Frottis

Accessoires

• 2 lames porte objet à bord mat
• Crayon
• Pipette Pasteur en verre ou seringue (sans aiguille)
• Etui de protection pour transport

Procédure

1. Déposez une lame porte objet sur la table
2. Marquez la lame au crayon du côté du bord mat.
3. Aspirez l’échantillon avec une pipette Pasteur en verre capillaire.
4. Déposez une petite goutte (diamètre 2 mm) juste à côté du bord mat.
5. Mettez la 2ième lame (l’étaleur) en oblique (sous 30-45°) au milieu de la lame.
6. Touchez la goutte en repoussant la lame étaleuse (donc en tirant la goutte).
7. La goutte se repartira le long du bord de l’étaleur. #N’attendez pas trop longtemps afin d’éviter l’accumulation de globules rouges.
8. Soulevez progressivement l’étaleur, toujours en le tenant sous 30-45°. Le frottis doit s’arrêter à environ 1-2 cm de l’autre extrémité de la lame.

FAUX	JUSTE

Voyez le vidéo:

Problèmes rencontrés

1. Trop de matière: le frottis étant trop épais et pas examinable au microscope.
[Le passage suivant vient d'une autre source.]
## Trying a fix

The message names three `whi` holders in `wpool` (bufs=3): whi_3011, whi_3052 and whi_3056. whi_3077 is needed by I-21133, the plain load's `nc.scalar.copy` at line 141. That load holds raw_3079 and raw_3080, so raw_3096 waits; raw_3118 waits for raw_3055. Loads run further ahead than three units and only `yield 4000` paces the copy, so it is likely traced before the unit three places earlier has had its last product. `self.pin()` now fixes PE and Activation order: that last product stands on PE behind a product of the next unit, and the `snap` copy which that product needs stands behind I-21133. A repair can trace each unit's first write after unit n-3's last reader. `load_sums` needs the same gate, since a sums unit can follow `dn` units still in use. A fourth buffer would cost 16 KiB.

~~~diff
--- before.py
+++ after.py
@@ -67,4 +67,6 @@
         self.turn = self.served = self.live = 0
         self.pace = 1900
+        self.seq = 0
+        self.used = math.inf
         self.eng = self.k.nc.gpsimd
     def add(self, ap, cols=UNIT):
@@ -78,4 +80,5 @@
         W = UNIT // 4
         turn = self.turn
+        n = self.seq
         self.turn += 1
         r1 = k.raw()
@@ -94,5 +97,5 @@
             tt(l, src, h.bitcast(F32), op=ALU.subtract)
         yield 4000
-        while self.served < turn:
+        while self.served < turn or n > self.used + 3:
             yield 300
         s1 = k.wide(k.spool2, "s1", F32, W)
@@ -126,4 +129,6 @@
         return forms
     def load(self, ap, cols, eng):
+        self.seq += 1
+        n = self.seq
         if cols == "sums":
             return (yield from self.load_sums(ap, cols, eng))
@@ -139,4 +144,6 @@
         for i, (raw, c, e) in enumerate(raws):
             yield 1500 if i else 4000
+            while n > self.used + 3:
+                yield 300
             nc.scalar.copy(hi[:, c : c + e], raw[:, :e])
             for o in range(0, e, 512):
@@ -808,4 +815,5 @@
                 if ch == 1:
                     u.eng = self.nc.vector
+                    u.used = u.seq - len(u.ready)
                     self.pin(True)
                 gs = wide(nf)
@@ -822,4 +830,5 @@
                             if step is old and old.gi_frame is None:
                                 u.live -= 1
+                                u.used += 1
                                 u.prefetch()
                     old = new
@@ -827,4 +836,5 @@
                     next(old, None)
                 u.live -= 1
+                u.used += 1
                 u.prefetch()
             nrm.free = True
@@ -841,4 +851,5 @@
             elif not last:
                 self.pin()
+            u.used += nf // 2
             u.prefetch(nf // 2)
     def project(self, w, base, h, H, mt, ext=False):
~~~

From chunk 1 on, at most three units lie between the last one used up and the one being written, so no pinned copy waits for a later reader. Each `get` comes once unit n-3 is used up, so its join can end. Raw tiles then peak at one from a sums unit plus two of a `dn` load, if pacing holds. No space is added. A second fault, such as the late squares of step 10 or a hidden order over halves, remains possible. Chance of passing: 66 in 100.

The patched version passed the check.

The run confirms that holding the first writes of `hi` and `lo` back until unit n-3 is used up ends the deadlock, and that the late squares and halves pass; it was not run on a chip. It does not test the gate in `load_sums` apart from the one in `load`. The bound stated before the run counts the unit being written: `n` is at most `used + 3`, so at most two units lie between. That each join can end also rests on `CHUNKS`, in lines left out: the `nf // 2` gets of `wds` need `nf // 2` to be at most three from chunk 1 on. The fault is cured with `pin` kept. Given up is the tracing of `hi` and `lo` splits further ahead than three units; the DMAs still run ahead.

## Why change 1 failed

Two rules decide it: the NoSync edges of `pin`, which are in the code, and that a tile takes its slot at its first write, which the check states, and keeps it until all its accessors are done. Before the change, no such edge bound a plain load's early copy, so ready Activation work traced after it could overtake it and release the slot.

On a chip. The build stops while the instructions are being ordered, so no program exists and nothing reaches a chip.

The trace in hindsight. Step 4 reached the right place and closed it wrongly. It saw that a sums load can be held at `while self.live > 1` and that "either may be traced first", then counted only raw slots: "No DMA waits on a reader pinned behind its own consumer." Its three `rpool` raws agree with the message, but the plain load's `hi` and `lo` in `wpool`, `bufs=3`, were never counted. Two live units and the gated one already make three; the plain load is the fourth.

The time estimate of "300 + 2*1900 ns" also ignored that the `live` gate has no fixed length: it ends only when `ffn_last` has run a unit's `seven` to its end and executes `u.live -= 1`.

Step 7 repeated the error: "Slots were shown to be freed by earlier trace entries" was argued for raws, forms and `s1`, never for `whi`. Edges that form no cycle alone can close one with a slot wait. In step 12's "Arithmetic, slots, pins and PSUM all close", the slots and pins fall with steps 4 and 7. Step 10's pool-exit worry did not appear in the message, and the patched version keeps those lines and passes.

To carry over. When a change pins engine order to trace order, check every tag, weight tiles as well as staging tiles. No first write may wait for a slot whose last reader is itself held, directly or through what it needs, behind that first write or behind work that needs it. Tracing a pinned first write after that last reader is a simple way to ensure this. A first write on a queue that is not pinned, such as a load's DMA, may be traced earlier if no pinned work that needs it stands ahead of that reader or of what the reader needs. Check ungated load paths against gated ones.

En principe TOUTE la matière de l’échantillon doit être étalée à la fin de la lame.
2. Trop peu de matière: le frotti étant trop mince donne une image fausse de la cellularité.
3. Matière trop dense: Lors de l’examen microscopique on aperçoit des zones foncées (accumulations cellulaires) uniquement examinables aux bords. On peut éviter cela en diluant d’abord l’échantillon avec une solution physiologique.
4. Un échantillon graisseux est étalable sur un frottis mais sèche difficilement à l’air. C’est une information importante et souvent indicative pour le diagnostic de lipome. Notez le sur la feuille de demande.
5. Destruction de la goutte d’échantillon en poussant la goutte au lieu de le ‘tirer’ ou en cas de frottement multiples. L’image microscopique présente des cellules et noyaux déchirés. On aperçoit à peine les cellules intactes. Le même effet est obtenu par l’injection de matière aspirée par aiguille. Donc enlevez toujours l’aiguille de la seringue.